ADPH bringing healthier options to vending machines
The Alabama Department of Public Health is working to create healthier options for those who are always on the run.
With the Alabama Healthy Vending Program, the ADPH is working with institutions across Alabama to provide healthier options in vending machines.
The program originally started with a two-year grant back in 2010 from the Centers for Disease Control and Prevention, said Linda Jennings, a nutrition assistant administrator with ADPH. As for this year, the grant will be complete, but the CDC has decided to continue funding for the program.

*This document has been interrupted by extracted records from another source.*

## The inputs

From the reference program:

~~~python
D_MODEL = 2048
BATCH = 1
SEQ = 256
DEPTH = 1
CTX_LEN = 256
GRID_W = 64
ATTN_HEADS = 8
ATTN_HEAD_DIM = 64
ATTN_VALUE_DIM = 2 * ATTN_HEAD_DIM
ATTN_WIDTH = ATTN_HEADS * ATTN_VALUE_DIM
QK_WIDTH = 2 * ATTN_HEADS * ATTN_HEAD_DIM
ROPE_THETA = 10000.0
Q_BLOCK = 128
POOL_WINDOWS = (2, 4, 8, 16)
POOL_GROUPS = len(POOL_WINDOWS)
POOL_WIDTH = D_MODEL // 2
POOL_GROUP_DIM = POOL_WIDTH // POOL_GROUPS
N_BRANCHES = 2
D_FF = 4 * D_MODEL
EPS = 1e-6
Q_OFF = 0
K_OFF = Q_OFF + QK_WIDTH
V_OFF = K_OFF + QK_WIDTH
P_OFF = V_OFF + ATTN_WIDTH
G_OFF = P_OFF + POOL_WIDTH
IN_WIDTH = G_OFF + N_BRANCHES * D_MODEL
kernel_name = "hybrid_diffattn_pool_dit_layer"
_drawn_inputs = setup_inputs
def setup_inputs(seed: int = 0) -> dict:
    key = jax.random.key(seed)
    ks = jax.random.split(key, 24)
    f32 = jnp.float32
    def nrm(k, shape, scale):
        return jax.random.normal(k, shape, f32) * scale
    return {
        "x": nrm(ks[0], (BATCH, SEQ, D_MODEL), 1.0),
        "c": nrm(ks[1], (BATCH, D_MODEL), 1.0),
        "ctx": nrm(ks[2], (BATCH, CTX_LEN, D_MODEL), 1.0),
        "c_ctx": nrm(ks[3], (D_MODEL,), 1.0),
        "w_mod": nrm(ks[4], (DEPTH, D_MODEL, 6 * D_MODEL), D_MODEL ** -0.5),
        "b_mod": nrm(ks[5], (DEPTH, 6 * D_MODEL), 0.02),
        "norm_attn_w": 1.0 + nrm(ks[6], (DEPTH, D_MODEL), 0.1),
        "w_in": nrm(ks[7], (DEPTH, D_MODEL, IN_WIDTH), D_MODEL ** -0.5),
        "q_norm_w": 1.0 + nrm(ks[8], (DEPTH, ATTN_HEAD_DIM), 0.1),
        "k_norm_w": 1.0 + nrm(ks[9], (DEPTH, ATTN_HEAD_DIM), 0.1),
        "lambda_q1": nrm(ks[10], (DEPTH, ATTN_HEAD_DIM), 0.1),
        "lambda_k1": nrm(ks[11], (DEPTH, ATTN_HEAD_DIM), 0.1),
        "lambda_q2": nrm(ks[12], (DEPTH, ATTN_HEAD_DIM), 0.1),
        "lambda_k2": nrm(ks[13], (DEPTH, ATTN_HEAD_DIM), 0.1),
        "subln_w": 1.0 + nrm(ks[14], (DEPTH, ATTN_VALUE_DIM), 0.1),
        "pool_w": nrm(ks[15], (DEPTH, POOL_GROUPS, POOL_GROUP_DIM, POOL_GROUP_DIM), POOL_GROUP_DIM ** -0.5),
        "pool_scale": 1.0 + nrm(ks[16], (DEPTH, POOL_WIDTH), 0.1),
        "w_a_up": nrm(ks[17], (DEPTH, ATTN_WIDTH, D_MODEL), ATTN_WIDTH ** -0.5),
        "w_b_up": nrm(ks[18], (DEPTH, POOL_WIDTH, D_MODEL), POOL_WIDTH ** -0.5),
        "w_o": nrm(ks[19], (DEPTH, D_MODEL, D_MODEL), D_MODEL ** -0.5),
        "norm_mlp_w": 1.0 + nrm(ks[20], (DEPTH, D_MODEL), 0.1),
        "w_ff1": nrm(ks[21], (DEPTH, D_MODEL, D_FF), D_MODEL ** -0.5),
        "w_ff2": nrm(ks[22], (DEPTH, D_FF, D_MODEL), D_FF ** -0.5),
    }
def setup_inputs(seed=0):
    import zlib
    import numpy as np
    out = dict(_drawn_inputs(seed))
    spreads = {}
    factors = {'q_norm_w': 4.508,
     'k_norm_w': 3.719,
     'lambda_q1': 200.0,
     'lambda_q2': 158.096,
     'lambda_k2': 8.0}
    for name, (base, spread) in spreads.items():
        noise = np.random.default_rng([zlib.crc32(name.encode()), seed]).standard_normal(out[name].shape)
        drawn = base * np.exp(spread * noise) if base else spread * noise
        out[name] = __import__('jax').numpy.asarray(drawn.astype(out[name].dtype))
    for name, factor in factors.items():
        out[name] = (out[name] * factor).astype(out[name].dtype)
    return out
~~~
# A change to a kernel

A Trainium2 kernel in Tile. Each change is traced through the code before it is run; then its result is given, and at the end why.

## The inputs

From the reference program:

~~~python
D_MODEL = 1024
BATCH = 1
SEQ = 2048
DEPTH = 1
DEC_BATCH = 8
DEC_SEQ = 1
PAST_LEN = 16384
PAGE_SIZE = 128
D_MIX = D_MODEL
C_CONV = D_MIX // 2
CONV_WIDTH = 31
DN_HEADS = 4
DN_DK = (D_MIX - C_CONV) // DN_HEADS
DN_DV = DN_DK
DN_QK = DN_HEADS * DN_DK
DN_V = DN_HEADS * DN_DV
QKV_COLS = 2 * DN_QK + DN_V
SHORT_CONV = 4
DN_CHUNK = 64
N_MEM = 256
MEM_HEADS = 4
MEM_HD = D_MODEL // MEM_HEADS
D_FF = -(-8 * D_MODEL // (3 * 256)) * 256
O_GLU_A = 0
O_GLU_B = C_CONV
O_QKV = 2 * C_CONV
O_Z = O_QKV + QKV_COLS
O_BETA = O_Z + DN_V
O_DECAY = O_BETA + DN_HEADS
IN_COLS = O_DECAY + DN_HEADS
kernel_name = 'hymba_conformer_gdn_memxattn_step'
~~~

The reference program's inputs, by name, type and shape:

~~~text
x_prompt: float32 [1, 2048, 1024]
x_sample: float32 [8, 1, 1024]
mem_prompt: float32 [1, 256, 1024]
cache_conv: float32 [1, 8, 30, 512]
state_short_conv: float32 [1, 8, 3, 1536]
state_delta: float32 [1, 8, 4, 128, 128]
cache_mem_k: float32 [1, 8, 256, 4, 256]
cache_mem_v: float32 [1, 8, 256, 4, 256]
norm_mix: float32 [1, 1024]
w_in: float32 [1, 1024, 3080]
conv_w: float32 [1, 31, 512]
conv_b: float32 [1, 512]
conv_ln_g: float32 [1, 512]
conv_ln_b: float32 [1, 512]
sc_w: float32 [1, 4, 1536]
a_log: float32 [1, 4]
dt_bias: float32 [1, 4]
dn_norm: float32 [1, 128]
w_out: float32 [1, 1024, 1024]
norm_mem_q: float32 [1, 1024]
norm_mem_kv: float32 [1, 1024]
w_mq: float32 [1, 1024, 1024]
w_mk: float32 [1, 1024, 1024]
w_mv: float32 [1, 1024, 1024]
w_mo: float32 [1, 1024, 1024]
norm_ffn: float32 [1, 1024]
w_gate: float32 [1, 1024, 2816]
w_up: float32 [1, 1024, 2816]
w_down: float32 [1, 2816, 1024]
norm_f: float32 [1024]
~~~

“It was a grant that we got through CDC, and it is one part of a whole big approach to looking at obesity and reducing obesity rates,” Jennings said. “Certainly healthy vending options by themselves are not going to bring down our obesity rates, but it’s one part of a much bigger effort.”
The way the program operates is the ADPH partners with whatever vendor the company is already using to fill the vending machines. From that point, the company and vendor agree to exchange between 25 and 100 percent of what is already in the vending machine to meet healthier criteria.
The healthier criteria is labeled as 10-10-5, or 10 percent or less daily value of total fat, 10 percent or less daily value of total carbohydrate and five percent or more daily value of at least one of the five nutrients: fiber, vitamin A, vitamin C, calcium or iron.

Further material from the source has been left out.